New Release: Aquarius at HOME
Tom Grieve, Cinema EditorWe open on the beach at night, a car stuffed with laughing young adults zooms across the sand, its headlights illuminating the scene as the engine roars. They stop and a twenty-something, short-haired woman named Clara tells her companions that she’s got a new song for them. She pulls out a cassette and the bass line of Queen’s Another One Bites the Dust kicks in. We’re in Bazil, 1980, or thereabouts, and life for these four individuals seems to brim with possibility.

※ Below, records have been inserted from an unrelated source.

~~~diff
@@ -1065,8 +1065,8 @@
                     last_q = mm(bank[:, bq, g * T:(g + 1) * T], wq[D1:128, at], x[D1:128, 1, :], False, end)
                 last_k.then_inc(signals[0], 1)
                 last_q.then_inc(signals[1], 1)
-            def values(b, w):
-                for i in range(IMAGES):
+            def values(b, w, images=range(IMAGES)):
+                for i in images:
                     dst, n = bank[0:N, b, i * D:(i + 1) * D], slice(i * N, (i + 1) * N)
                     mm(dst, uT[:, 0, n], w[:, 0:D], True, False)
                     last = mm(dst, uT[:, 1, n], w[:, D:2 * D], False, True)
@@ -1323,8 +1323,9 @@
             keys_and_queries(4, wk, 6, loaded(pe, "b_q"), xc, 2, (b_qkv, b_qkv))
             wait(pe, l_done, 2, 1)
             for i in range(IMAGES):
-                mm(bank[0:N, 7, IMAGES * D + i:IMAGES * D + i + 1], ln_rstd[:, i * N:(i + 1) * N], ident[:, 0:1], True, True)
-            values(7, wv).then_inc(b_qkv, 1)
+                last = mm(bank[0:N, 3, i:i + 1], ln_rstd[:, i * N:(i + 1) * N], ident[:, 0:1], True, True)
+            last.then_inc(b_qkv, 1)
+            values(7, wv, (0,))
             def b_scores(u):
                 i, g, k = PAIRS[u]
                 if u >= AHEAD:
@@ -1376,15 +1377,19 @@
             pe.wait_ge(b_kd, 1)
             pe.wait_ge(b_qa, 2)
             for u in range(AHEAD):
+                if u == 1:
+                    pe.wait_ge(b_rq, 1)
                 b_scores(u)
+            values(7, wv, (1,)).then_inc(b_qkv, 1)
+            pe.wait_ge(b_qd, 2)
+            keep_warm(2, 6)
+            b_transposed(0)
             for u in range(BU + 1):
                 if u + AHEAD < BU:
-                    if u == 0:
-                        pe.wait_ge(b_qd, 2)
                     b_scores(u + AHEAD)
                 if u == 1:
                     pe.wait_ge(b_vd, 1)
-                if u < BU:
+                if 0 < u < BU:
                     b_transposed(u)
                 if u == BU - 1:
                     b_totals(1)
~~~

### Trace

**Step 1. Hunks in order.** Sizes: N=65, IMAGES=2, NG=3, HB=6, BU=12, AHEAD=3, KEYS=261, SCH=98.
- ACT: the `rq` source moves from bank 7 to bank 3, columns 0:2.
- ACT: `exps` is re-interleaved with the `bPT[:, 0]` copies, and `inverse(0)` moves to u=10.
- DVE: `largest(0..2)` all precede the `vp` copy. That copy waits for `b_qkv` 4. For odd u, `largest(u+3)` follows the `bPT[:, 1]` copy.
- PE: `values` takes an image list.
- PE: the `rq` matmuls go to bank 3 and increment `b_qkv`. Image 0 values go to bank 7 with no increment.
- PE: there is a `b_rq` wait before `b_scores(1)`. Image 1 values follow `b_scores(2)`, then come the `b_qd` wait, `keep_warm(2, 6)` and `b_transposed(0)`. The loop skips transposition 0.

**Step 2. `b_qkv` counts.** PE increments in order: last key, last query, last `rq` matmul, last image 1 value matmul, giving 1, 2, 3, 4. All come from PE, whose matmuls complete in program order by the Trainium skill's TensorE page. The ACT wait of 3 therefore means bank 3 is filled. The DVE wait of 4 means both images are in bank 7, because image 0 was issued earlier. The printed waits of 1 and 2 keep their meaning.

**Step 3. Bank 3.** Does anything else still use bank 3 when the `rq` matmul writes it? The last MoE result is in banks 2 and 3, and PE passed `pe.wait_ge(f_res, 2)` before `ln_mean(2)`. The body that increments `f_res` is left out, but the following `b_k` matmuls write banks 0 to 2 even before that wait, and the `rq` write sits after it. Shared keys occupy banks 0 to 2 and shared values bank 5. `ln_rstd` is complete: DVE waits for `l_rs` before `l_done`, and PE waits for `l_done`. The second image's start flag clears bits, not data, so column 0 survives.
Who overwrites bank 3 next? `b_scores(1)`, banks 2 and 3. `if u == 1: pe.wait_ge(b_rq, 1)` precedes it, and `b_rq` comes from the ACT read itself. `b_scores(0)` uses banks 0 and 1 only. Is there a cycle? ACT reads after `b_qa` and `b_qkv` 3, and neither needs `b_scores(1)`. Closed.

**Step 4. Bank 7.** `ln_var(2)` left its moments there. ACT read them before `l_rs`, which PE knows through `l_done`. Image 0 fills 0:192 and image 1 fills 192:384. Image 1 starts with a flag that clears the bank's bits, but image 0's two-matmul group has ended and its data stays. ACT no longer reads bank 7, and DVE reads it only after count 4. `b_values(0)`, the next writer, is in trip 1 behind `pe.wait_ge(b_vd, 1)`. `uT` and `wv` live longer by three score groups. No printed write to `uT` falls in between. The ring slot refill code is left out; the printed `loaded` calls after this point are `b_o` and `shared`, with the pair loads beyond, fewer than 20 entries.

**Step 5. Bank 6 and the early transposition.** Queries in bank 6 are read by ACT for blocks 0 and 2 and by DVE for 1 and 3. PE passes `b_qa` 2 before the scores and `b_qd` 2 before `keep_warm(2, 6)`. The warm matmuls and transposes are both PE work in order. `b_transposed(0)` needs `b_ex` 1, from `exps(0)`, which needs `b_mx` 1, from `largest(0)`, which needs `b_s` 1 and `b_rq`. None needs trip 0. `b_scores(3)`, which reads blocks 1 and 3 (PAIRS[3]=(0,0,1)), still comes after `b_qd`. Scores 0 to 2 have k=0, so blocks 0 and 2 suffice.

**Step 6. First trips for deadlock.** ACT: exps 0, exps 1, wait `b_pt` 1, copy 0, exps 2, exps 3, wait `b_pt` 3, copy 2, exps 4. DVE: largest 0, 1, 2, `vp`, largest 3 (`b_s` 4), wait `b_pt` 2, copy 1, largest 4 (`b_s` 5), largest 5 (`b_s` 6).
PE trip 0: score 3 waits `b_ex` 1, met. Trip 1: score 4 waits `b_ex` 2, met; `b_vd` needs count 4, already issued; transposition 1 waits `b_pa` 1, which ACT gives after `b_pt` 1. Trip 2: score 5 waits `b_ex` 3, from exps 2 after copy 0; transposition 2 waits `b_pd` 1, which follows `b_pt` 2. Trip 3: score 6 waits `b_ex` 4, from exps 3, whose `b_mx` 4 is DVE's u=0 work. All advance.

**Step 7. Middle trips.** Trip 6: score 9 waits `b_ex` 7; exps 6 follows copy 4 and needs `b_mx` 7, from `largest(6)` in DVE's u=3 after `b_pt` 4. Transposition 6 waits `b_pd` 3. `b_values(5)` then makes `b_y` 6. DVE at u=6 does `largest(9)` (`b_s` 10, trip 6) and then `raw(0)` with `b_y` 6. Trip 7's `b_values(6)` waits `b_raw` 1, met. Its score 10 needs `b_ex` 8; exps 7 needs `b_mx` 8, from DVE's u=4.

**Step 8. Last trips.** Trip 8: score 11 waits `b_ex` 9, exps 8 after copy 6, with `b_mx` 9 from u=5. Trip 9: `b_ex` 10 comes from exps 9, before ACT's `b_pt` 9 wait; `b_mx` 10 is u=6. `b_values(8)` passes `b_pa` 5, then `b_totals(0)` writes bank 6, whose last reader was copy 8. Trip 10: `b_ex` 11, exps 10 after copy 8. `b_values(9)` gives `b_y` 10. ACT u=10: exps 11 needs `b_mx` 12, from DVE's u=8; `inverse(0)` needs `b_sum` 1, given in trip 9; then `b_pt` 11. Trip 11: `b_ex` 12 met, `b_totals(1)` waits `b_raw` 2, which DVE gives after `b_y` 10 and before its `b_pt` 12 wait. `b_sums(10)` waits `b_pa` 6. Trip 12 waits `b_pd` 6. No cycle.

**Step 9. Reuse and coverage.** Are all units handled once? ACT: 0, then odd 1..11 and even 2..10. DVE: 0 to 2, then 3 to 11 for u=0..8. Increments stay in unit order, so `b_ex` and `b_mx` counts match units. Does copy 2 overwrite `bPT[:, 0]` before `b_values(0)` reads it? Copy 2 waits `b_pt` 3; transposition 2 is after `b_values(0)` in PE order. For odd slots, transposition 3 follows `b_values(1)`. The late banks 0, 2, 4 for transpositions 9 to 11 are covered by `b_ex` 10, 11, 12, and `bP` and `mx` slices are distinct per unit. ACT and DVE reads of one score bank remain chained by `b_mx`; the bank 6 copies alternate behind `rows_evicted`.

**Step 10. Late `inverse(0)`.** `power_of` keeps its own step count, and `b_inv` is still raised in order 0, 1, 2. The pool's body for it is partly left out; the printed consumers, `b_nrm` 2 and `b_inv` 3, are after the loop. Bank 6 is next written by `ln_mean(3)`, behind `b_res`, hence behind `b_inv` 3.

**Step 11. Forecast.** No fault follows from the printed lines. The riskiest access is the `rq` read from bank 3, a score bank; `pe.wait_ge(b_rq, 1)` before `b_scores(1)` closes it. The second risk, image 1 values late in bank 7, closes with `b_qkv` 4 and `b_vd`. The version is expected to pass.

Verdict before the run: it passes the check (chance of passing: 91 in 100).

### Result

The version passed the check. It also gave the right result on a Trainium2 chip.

Cut to the present day and Clara (played now by Sonia Braga) is a now retired, and widowed, music journalist still living in the apartment where she raised her children. It’s a fashionably lived-in space, with a hammock by a window overlooking the Atlantic and walls lined with books and vinyl records which she periodically takes down to play as her mood suits. Not that she lives in the past: she’s perfectly content, and even excited to receive a memory stick full of new MP3 files from her nephew.

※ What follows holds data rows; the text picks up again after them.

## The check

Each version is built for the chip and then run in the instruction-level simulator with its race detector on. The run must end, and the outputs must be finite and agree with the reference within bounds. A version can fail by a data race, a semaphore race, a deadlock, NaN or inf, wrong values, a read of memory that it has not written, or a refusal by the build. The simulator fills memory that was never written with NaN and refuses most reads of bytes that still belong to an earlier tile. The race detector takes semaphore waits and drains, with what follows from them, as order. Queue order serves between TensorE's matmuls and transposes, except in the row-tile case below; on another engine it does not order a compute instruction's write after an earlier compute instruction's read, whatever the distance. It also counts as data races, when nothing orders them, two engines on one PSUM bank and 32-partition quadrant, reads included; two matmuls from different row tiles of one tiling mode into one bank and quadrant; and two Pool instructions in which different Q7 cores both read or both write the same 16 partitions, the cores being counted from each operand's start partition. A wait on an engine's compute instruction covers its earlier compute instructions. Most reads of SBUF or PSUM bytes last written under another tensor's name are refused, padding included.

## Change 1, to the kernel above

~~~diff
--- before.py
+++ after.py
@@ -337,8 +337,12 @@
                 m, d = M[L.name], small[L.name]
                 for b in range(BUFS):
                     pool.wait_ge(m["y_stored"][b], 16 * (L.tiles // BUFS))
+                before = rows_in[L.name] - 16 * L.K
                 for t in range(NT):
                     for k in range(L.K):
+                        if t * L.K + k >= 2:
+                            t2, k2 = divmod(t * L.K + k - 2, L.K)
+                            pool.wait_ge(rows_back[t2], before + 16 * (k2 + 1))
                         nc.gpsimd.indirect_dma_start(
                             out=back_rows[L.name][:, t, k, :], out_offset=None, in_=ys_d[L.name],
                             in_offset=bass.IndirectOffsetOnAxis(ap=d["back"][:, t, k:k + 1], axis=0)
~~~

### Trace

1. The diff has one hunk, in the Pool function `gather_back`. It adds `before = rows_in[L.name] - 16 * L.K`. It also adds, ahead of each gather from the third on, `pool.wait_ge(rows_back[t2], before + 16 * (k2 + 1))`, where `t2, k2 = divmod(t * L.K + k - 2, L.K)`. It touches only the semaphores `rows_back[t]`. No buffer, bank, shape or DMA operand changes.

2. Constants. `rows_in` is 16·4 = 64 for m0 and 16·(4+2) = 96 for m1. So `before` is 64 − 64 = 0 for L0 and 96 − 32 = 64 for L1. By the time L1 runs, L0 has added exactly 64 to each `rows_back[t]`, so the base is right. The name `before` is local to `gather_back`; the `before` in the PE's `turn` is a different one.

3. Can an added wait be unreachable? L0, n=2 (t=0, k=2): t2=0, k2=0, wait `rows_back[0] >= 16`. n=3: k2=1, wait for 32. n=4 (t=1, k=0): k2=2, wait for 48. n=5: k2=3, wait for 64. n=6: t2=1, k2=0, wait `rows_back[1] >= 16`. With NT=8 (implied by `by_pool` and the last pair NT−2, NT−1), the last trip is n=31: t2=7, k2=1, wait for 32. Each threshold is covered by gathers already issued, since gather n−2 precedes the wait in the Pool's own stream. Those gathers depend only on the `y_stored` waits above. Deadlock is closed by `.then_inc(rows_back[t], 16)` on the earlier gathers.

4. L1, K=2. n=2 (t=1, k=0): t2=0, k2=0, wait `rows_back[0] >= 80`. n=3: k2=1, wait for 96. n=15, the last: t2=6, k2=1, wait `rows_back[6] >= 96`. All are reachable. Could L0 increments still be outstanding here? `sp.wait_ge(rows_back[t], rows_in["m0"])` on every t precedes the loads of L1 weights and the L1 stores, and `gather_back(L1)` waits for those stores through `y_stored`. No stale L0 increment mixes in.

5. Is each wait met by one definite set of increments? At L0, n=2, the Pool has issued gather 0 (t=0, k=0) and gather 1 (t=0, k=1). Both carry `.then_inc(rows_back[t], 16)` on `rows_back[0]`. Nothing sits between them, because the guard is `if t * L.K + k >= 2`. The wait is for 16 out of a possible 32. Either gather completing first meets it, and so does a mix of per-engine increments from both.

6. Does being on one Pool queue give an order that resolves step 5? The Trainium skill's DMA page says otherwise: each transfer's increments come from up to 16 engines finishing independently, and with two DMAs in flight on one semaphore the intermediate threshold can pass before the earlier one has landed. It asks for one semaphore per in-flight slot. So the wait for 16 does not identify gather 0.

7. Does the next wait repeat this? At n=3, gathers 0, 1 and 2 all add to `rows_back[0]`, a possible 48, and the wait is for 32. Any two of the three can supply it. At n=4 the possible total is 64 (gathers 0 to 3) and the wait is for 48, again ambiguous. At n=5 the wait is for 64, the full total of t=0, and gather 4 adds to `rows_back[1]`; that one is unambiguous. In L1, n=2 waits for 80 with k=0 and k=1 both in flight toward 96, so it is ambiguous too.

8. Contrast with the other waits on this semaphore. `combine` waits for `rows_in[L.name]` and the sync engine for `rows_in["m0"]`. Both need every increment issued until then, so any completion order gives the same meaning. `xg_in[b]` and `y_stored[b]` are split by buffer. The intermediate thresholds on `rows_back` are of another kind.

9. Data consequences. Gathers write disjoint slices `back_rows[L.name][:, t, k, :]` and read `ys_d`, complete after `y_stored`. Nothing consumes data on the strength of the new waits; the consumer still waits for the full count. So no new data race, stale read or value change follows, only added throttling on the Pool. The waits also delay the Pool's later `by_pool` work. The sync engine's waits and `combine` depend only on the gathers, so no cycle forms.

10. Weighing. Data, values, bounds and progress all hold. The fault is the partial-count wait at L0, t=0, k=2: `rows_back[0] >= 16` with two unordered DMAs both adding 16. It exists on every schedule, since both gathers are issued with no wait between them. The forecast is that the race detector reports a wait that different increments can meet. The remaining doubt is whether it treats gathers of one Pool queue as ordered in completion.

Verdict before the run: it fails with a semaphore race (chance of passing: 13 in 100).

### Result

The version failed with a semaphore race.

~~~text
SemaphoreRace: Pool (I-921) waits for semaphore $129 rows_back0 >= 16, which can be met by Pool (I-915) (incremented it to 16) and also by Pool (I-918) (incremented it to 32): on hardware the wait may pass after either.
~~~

Director, Kleber Mendonça Filho keeps the pace leisurely, as we live with Clara for a period; learning her loves, lusts and curiosities, and encountering the friends and family that orbit her. She’s living in a dangerous world though. Signs on the beach warn of the dangers of shark attack, her friend the lifeguard points out the drug dealers on the beach and the height of the waves, and her housekeeper recently lost her son in a hit and run.
Most sinister however, are the local real-estate developers who employ increasingly drastic means to try to buy her out of her apartment so that they might demolish the block for a larger tower. All of the other residents have already moved out, and the corporate entitlement – and ultimately corruption – depicted is all too believable, especially coming from the bratty, US-educated grandson of the developer’s director.

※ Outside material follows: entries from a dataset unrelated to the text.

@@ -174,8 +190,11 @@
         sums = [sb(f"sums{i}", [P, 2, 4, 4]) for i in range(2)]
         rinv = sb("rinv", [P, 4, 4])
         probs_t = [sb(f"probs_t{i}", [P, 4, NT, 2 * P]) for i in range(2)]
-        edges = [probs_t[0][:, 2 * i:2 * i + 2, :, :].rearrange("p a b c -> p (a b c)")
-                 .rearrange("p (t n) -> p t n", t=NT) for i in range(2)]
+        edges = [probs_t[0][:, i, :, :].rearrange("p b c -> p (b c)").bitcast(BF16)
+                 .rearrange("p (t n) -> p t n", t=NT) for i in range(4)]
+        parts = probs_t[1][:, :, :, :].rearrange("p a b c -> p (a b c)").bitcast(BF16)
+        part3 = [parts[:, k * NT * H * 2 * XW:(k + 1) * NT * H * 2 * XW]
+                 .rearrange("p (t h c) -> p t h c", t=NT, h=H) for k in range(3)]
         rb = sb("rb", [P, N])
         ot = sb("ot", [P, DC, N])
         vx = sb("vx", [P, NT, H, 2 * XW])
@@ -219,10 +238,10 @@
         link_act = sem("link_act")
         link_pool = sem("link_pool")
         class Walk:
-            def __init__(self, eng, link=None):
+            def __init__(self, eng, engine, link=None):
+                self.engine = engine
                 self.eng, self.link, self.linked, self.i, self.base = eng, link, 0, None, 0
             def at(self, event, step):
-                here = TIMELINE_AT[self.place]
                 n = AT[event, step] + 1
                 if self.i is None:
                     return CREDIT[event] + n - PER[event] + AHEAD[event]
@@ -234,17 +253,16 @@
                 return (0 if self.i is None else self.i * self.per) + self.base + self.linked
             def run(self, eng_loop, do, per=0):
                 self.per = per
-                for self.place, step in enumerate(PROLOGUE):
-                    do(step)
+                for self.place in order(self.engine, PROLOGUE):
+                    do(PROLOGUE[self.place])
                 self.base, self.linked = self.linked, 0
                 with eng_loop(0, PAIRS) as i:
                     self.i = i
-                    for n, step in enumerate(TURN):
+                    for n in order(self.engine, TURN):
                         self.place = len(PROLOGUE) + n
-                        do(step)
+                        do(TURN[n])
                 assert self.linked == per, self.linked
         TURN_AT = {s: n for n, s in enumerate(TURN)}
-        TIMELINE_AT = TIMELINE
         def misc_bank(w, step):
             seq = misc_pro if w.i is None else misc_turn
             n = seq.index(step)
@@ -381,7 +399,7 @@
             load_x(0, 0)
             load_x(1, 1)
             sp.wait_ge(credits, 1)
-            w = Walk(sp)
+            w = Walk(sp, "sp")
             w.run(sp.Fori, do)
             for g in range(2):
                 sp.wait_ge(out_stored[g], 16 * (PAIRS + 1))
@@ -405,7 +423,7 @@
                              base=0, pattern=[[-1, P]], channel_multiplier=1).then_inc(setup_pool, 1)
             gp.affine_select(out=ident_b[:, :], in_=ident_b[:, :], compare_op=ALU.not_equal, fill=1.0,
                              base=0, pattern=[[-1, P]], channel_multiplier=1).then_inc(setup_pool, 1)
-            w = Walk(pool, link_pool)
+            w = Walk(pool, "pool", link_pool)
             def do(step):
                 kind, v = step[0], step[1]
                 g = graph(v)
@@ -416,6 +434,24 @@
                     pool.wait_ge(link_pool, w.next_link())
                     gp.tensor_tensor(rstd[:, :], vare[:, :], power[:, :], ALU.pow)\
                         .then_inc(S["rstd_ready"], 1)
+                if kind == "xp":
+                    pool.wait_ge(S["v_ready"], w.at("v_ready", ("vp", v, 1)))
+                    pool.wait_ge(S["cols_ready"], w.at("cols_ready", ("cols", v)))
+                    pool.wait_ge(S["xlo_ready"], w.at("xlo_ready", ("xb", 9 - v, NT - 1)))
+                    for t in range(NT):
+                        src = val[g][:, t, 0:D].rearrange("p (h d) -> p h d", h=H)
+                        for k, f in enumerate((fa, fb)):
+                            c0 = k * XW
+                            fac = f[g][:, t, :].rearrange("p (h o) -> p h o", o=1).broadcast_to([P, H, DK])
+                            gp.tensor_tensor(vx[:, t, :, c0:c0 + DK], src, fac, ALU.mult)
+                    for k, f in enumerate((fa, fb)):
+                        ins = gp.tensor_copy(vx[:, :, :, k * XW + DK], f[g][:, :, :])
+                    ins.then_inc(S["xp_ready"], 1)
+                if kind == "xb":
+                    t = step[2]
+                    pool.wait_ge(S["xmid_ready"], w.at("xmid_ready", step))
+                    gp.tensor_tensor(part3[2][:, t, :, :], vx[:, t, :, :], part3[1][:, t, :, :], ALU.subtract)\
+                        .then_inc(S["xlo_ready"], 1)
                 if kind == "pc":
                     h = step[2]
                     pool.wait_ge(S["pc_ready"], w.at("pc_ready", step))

Braga is fantastic as the retiree who refuses to accept the label of “stubborn old woman” that others seek to impose upon her, and her performance helps to make Aquarius’ measured character study an absolute pleasure to bear witness to. Generous and open, the film is a potent anti-capitalist protest song, that – in addition to its anger and frustration – is also full to bursting with with music, love, sex and laughter.